Why would US investors buy SK Hynix when they can buy NVIDIA? NVIDIA designs the GPUs. SK Hynix makes the memory that goes inside them. They’re complementary exposures. If AI demand grows, both benefit — but SK Hynix gives you the HBM layer specifically, which has even less competition than the GPU layer. AMD and Intel are competing with NVIDIA. Nobody is seriously competing with SK Hynix on HBM3E.

What’s the risk? The main risk is HBM oversupply. If Samsung catches up on HBM3E yields, or if Micron’s HBM3E program scales faster than expected, SK Hynix’s pricing power erodes. There’s also geopolitical risk — any disruption to the Korea-Taiwan-US chip corridor would hit SK Hynix harder than anyone. And the 3,000% bonus culture could become a labour liability if HBM prices cool.

Does this affect New Zealand? Indirectly, yes. NZ’s AI infrastructure strategy — including the NZ argument — depends on access to GPU clusters, which depend on HBM, which depends on SK Hynix. If the listing drives SK Hynix to invest more in capacity expansion, that eases the global HBM shortage. If it drives the stock to US valuations and triggers a capacity freeze to protect margins, it tightens the shortage.
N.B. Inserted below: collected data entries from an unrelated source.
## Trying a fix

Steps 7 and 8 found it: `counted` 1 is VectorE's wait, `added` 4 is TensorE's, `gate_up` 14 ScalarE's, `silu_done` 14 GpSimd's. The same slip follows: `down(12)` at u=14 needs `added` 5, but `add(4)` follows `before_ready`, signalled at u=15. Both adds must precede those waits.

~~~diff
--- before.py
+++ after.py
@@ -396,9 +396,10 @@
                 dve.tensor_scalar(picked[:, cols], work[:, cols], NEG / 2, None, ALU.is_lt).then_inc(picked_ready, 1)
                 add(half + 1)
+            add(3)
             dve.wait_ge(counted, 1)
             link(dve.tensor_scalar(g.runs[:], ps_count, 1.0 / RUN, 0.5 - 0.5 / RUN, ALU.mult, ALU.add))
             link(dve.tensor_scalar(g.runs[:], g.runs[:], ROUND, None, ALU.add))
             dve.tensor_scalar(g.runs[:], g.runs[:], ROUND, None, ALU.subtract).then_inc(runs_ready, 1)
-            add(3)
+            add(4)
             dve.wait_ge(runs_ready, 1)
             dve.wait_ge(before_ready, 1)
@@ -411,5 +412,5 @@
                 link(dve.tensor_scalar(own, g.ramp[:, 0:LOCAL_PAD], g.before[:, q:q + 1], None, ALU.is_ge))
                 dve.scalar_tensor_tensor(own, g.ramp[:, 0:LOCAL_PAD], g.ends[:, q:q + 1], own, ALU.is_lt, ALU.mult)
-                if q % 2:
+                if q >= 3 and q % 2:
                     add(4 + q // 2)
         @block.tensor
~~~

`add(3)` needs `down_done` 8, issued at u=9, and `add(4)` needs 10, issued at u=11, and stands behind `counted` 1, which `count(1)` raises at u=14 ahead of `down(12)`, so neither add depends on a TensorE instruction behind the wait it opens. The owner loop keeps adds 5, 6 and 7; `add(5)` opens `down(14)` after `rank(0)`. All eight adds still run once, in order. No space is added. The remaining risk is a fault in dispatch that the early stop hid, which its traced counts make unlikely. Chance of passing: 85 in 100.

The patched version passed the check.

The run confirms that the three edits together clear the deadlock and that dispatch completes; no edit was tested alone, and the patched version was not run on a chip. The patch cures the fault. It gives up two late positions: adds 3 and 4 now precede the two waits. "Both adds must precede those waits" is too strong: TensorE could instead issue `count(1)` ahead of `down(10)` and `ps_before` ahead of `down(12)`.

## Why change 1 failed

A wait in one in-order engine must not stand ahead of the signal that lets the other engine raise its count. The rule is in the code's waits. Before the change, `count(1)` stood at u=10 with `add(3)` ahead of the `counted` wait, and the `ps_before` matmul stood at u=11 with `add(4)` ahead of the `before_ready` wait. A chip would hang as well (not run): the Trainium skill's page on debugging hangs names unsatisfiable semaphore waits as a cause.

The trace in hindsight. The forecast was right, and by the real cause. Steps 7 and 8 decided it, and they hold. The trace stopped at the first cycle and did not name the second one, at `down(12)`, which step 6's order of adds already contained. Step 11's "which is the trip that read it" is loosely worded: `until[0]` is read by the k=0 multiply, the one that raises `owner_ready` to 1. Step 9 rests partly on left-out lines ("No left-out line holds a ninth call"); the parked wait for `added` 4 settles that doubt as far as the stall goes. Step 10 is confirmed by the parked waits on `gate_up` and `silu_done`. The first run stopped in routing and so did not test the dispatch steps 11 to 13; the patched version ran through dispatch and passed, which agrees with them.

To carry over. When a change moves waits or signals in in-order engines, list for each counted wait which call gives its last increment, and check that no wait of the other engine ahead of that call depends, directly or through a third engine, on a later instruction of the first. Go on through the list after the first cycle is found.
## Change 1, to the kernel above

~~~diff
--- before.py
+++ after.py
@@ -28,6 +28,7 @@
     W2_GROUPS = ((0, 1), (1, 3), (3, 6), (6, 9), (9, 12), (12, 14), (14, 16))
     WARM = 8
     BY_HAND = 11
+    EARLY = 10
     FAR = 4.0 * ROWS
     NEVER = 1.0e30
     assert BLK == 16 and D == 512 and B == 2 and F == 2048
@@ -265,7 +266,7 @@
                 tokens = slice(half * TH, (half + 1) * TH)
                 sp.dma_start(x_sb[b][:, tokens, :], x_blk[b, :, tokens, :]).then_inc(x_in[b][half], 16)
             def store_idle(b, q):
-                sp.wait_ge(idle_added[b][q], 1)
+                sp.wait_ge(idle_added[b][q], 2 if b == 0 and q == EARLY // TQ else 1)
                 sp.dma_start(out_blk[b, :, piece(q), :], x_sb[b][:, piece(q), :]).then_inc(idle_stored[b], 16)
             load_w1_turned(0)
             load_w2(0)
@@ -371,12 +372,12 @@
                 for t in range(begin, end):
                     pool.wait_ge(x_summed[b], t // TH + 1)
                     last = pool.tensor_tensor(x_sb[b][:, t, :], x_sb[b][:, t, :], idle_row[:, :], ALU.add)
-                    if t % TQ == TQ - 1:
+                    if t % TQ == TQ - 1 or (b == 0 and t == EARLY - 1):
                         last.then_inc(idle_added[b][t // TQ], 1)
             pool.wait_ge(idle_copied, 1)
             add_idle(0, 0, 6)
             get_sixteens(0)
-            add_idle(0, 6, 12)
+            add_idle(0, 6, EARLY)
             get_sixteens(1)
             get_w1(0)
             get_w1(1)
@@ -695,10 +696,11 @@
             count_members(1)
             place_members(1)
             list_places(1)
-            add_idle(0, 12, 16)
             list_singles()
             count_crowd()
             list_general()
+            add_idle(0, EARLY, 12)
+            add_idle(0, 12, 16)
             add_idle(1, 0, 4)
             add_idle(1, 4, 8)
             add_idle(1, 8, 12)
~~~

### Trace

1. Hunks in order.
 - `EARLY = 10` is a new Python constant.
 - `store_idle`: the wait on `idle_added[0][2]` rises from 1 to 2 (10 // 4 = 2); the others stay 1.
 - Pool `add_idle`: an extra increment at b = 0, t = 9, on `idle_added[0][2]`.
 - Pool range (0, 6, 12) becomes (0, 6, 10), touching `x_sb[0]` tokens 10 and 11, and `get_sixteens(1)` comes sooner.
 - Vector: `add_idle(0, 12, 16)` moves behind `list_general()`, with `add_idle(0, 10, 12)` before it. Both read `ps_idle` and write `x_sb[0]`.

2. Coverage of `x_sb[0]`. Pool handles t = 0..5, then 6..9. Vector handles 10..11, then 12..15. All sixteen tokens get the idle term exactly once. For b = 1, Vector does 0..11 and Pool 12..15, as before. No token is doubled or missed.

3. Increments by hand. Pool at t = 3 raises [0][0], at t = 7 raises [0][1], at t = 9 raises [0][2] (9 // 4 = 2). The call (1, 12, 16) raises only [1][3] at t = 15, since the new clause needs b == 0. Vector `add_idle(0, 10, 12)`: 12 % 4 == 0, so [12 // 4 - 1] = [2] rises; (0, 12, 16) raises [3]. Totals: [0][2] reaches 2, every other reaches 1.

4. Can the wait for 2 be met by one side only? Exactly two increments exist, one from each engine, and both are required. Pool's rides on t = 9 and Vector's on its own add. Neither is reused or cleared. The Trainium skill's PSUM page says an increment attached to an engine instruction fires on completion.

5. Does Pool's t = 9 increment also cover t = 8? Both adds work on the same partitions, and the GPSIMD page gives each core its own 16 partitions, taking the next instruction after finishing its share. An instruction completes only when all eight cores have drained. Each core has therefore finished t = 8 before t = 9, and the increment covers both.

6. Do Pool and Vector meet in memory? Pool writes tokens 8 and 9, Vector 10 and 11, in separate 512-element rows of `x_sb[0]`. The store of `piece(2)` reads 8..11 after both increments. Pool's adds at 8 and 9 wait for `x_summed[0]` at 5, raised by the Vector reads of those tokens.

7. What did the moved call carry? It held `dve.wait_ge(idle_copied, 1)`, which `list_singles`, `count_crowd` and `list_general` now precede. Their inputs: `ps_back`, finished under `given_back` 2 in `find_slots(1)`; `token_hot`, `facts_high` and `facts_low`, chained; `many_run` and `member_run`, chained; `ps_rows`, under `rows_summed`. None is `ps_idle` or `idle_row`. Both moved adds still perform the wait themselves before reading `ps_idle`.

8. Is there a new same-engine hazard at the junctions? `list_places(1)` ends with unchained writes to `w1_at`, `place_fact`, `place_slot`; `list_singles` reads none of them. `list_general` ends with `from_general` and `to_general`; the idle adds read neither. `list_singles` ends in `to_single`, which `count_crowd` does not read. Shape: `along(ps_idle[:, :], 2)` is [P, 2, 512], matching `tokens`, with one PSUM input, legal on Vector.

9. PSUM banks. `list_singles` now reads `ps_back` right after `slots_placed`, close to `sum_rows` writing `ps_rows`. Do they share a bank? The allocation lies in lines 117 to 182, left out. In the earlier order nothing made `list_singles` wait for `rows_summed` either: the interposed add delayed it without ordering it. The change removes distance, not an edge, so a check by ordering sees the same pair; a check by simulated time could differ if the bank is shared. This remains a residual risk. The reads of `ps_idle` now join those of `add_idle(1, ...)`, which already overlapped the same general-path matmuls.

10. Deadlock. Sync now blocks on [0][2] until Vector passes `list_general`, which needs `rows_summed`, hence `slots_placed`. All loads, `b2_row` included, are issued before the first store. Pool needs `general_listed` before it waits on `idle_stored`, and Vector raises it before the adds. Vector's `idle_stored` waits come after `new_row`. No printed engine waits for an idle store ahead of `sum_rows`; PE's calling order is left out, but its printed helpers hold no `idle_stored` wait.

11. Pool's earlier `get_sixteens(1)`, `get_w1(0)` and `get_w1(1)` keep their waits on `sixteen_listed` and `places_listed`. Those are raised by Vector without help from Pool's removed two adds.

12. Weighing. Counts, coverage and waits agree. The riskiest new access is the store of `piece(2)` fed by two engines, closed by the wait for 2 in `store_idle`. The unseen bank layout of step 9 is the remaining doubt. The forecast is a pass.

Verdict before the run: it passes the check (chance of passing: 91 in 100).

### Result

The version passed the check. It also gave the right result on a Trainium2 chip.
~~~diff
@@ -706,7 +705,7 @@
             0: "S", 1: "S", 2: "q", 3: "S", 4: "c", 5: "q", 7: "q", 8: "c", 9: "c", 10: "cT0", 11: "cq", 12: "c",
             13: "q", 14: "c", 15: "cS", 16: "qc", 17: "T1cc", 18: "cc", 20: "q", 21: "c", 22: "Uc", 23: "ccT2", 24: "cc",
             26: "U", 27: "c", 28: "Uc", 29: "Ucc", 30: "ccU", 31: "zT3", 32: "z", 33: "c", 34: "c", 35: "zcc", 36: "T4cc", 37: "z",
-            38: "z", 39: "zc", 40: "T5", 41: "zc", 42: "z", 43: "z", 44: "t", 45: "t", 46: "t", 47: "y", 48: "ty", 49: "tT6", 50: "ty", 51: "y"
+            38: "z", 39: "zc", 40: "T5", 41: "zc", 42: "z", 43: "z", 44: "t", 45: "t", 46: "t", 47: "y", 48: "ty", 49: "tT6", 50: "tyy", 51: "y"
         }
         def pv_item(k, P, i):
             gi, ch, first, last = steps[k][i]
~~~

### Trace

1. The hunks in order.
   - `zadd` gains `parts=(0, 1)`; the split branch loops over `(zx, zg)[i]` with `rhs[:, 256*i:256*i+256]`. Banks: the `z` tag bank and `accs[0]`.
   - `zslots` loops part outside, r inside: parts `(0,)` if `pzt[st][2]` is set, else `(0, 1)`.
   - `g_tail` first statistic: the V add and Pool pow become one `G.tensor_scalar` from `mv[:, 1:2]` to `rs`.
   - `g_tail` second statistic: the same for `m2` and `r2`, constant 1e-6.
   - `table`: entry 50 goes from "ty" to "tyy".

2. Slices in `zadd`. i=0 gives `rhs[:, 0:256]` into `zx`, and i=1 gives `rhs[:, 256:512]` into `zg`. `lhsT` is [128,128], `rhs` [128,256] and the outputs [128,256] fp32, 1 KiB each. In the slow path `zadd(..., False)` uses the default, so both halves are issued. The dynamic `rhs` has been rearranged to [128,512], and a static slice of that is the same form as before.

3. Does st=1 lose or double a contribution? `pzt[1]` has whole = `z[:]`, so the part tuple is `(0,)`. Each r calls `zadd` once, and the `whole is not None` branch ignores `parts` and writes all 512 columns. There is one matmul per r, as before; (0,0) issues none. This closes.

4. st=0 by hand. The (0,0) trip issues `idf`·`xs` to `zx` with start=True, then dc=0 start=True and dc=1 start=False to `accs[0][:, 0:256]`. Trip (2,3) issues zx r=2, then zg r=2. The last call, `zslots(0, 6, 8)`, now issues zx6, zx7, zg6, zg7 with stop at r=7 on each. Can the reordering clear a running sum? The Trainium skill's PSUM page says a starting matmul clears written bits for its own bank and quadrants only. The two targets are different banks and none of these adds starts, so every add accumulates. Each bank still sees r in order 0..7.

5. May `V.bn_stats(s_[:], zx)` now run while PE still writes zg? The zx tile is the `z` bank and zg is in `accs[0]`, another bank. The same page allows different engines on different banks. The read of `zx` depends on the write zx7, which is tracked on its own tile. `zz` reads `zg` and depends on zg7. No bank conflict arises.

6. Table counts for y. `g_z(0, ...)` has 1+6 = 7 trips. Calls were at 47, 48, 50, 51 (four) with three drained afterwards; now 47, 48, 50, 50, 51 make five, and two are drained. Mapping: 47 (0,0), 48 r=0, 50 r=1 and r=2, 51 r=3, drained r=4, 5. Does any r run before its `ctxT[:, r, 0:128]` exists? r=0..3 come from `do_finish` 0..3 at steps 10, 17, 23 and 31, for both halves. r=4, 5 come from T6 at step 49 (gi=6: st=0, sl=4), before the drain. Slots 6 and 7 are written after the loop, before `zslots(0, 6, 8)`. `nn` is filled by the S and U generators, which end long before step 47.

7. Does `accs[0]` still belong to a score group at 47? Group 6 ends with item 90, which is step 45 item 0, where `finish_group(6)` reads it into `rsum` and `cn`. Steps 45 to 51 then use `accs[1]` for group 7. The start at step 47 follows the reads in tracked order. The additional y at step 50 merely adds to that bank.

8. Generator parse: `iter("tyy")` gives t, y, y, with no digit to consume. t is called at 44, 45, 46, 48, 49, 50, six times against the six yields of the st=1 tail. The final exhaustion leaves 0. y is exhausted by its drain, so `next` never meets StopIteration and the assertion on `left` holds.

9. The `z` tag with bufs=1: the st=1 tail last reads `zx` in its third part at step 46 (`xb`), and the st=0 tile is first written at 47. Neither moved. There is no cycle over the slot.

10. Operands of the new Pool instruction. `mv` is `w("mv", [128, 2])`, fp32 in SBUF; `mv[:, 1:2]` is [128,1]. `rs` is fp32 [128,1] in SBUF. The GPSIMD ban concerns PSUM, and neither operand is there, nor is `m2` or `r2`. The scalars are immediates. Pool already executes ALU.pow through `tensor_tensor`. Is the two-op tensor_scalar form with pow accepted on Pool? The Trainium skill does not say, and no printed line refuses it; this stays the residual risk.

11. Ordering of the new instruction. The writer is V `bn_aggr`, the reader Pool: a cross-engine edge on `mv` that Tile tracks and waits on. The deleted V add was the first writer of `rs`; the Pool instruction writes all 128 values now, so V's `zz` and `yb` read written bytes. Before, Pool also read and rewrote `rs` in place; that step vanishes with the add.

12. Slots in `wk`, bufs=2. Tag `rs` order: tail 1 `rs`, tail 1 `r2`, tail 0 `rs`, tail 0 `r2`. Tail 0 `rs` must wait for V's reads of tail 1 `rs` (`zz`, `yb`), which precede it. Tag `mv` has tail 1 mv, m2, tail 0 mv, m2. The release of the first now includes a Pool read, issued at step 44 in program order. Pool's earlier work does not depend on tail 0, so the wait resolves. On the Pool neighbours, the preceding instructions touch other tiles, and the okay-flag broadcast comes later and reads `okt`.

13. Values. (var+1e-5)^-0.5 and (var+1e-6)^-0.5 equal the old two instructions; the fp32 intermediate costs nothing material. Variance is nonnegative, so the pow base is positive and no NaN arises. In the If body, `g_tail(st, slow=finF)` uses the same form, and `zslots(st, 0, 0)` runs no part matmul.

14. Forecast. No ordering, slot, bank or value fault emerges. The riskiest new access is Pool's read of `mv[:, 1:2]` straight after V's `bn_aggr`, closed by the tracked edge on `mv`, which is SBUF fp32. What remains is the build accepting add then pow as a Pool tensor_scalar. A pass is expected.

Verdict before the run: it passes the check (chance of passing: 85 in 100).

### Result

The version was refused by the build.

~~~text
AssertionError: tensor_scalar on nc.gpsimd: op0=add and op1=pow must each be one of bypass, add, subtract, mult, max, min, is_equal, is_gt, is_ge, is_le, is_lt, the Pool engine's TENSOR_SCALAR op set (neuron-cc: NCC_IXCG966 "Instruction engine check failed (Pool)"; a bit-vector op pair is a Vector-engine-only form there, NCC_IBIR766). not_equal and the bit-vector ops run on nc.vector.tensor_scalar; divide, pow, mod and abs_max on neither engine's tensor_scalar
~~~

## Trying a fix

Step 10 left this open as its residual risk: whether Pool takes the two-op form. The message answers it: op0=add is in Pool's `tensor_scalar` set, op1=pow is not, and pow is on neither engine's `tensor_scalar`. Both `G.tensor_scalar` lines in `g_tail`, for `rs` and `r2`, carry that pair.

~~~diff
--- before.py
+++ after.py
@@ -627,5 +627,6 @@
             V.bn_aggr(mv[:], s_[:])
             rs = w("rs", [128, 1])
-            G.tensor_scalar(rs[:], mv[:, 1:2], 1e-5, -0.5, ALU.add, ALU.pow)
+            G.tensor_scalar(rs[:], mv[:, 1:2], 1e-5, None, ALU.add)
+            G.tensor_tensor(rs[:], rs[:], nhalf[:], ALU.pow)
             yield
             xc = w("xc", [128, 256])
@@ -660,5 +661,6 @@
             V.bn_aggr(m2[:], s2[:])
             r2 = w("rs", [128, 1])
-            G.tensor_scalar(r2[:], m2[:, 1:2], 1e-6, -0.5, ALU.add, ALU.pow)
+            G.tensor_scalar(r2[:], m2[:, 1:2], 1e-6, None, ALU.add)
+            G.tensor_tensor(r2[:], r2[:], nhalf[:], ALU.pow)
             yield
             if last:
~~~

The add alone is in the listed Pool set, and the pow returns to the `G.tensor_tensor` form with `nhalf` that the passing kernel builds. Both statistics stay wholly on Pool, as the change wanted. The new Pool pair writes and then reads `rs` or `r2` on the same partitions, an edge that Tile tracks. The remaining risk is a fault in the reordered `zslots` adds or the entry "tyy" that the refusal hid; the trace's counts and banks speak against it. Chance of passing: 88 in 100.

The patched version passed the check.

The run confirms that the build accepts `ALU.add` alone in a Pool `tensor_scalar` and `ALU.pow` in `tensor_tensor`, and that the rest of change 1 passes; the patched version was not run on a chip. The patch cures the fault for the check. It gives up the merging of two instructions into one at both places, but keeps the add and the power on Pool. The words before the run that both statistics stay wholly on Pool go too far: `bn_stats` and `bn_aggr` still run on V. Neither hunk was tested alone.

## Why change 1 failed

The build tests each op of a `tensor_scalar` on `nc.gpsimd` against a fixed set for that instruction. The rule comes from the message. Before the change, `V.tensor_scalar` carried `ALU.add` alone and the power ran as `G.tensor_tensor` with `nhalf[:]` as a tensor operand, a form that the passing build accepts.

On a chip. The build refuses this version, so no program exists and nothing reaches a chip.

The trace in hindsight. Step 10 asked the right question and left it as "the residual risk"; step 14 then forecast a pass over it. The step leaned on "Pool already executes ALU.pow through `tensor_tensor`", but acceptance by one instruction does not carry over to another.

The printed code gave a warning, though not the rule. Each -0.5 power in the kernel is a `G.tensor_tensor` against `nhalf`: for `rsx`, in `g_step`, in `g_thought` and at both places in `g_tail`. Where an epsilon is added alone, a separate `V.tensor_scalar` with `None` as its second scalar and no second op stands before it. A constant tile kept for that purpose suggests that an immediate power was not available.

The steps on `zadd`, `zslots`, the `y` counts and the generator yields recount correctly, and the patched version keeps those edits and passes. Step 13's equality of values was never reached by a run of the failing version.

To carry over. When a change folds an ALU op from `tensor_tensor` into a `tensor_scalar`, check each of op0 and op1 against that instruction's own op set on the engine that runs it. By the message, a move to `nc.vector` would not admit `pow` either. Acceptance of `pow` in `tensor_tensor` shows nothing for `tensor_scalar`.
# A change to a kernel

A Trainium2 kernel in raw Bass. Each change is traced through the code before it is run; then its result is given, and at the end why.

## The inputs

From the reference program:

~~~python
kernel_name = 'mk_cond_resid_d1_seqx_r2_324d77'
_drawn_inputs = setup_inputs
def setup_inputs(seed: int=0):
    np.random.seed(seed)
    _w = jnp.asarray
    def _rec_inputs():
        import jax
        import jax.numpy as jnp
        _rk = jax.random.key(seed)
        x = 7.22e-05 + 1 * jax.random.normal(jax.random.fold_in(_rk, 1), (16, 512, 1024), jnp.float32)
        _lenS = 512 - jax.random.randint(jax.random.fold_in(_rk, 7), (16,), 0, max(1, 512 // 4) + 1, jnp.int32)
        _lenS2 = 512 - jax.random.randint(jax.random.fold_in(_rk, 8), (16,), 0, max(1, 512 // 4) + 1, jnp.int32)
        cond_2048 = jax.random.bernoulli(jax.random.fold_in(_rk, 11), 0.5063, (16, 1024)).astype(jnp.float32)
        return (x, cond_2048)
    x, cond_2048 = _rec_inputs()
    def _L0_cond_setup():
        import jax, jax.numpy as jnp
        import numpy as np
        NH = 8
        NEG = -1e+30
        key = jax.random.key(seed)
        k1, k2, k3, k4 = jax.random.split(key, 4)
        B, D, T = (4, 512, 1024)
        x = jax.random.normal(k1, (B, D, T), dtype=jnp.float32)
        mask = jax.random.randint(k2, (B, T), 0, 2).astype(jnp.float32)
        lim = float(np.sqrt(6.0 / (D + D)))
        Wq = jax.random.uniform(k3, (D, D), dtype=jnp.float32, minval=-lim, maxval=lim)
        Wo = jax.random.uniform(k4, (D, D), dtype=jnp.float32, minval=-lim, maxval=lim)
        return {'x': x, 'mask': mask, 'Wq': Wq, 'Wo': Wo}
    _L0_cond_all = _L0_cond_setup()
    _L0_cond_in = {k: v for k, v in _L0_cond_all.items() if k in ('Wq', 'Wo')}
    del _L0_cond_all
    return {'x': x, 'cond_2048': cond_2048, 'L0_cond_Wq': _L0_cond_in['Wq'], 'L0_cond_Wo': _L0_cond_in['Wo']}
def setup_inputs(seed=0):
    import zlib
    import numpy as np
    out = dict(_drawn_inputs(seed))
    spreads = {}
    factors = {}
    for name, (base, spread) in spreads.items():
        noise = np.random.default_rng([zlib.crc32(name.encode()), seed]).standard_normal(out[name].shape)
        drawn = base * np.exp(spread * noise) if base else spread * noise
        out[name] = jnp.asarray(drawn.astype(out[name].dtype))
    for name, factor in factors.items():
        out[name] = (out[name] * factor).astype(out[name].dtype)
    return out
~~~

The direction matters.

🔍 THE BOTTOM LINE

SK Hynix going public in the US is the AI chip boom’s financial coming-out party. The company that makes the memory inside every GPU is offering itself to the world’s largest capital market — at a fee so low it signals the banks see no risk. That’s the market’s verdict on HBM: it’s not a bet, it’s infrastructure. The question isn’t whether SK Hynix is valuable. It’s whether the rest of the world can build an alternative before the monopoly hardens.